Paper Routes and Sunrises

It was…the summer of 1980.

I was not quite yet 10 years old, and it was just before 5am.  I left my house on my blue two wheeler in the cool darkness, finding my way through the sleepy suburban streets.  No one was awake at home when I left; not my mother, not my older sister or brother.  I wasn’t even sure that anyone knew I was gone.

The sky was pitch black, save for the tiny speckles of stars that punched through.

I was up this early because I had promised to help my friend Brian with his Sunday morning paper route.   I had been helping him after school for months.  I loved the whole idea of being able to make money at something at our age.  The only thing I’d ever done to make money was to sell Girl Scout cookies, and that money went back to the troop.  He shared some of his profits with me, and I was hoping that maybe I could start filling in for him on a more regular basis.

Plus, I liked spending time with Brian.  He lived a few streets over from me in our neighborhood.  He had been in my classes at our elementary school since first grade.  Back in those days, you were tracked by ability.  Brian and I always ended up together because we were “the smart kids”.  We would challenge each other in class and play chess while the rest of the students finished work we’d already completed.

Brian didn’t seem to mind all of the things that made me insecure:  my coke bottle glasses, the goofy haircut I was still growing out from last year’s disastrous “bowl cut”, the fact that I was the only kid I knew with divorced parents.   It didn’t seem to matter to him, and I was happy to have someone to spend some time with outside of literary characters.  I’d spent the whole previous year with Harriet the Spy and Laura Ingalls Wilder, and it was nice to have real conversations with a real person.

On Sundays, paper kids went to the distribution center early in the morning.  This center was fortunately a short bike ride from both of our homes, and we met up there.    The first step in getting the papers ready was to put inside of each and every paper you were to deliver the Sunday supplements.  The shiny packets of coupons and magazines were sorted and bundled, but the kids had to place one in the fold of every paper for delivery.  Hence the 5 am arrival time.
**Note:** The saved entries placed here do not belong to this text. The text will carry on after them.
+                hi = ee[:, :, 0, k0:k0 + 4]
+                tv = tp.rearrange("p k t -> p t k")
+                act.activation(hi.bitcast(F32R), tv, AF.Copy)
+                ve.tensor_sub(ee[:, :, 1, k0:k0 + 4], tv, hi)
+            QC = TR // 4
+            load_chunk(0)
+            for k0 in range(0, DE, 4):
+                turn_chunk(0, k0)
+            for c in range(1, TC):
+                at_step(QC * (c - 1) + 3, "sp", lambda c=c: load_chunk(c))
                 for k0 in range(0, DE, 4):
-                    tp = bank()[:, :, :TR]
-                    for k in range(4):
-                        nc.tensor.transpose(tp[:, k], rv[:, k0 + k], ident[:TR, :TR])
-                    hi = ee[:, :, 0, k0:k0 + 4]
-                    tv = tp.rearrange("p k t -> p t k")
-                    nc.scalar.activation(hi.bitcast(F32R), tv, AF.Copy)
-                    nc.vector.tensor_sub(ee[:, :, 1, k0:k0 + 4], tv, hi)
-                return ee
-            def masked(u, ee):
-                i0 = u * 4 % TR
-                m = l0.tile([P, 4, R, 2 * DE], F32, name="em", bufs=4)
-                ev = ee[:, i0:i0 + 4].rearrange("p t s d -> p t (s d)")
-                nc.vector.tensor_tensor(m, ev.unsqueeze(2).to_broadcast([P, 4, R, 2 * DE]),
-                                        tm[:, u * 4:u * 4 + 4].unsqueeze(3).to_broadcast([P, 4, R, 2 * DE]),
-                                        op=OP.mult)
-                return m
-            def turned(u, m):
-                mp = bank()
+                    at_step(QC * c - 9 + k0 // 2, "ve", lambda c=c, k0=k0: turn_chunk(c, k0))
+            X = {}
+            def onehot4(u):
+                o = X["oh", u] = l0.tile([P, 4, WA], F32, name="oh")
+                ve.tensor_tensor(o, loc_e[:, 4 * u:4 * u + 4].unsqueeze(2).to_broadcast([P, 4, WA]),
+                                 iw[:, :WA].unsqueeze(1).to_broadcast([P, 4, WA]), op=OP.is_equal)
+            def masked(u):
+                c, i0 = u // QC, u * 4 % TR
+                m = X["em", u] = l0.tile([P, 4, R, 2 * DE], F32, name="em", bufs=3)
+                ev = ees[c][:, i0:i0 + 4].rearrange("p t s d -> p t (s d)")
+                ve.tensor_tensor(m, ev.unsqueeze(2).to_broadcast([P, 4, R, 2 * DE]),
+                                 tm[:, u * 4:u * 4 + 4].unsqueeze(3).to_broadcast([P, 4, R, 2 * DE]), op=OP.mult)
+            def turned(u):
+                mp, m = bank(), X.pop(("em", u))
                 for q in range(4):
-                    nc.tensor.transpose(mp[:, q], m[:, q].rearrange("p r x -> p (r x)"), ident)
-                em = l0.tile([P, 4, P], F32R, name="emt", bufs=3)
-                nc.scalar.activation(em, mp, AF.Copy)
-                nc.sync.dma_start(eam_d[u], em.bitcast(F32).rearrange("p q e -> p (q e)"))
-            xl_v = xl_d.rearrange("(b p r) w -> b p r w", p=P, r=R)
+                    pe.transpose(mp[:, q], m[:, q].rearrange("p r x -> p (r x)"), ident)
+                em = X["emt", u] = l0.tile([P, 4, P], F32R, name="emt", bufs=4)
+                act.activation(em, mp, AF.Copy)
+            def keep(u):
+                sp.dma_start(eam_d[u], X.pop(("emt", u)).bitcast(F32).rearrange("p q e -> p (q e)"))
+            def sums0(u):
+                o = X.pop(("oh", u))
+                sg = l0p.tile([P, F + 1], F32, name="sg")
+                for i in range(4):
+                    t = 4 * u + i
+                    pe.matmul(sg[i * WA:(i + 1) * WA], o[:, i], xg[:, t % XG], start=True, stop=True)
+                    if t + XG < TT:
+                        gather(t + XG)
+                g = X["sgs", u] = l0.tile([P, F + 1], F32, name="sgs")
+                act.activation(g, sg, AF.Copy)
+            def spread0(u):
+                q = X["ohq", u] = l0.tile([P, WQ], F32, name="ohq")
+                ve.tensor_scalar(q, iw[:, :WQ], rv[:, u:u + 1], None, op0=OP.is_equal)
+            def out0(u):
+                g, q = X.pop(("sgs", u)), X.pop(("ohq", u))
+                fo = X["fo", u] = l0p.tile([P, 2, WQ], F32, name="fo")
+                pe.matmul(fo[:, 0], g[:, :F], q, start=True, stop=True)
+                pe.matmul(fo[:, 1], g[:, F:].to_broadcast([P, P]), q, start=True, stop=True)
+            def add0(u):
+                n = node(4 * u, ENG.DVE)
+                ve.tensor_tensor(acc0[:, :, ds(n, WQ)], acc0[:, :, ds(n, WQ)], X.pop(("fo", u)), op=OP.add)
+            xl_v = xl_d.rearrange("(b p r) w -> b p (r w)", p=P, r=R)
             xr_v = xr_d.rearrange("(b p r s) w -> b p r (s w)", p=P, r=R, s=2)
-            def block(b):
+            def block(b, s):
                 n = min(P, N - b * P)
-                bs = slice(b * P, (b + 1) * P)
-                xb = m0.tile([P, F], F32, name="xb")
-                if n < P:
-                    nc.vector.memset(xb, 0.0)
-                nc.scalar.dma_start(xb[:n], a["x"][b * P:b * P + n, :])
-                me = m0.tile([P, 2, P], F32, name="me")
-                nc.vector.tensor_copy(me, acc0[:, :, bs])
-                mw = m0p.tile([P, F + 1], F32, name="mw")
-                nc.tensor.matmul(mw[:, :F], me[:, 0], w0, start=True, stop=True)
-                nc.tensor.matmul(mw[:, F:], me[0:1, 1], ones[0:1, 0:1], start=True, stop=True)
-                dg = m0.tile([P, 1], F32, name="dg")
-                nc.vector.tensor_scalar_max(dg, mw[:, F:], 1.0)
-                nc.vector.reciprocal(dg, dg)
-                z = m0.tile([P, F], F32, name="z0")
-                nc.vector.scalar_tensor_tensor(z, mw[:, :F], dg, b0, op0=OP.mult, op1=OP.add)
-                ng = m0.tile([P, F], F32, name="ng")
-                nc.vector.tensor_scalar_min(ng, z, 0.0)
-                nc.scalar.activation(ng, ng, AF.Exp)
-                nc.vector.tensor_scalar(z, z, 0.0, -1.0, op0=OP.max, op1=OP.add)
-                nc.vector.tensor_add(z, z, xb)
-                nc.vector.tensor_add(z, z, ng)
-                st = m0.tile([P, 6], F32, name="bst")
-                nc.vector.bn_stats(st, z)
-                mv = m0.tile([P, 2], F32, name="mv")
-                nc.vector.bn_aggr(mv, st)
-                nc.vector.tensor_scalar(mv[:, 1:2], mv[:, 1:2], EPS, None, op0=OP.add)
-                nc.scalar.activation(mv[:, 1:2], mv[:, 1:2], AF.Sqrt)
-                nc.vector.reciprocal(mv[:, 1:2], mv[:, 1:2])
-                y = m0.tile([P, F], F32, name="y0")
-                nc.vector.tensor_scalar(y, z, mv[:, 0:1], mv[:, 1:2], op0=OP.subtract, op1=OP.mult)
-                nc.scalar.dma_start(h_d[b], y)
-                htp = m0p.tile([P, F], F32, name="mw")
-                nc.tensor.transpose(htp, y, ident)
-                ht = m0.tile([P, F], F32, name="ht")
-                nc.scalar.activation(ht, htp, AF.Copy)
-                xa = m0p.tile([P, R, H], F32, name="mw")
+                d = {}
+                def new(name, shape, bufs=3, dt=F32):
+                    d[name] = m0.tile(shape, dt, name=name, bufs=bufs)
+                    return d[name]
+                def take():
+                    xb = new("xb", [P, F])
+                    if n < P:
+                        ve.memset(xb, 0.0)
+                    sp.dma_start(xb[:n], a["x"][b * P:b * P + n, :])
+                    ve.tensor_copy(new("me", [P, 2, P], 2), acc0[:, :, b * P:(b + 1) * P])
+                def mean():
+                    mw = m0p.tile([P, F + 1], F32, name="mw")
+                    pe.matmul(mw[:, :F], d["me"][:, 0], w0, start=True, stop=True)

Brian and I, working together, quickly loaded up our papers.  The next step was to load the paper bags that balanced on the back of his bike.  The paper delivery bags had two pouches, one that hung on either side of the back wheel.   We loaded the papers carefully so that he could ride his bike without it being lopsided.  The papers went in folded up, so that they would be easy to grab.

We had a mile long stretch of houses to deliver to.  Each paper had to be placed between the storm door and the front door; there was no tossing them at the houses or the end of driveways like you’d see in the movies.  It was a long process, and the rules were that you had to have the route done by 8 am.

We finished the route with him, with time to spare.  He worked hard, he never complained, and it made me want to rise to the same level.  We talked while we delivered; about the upcoming presidential election between Reagan and Carter, about our friends at school, about our bikes, about chess.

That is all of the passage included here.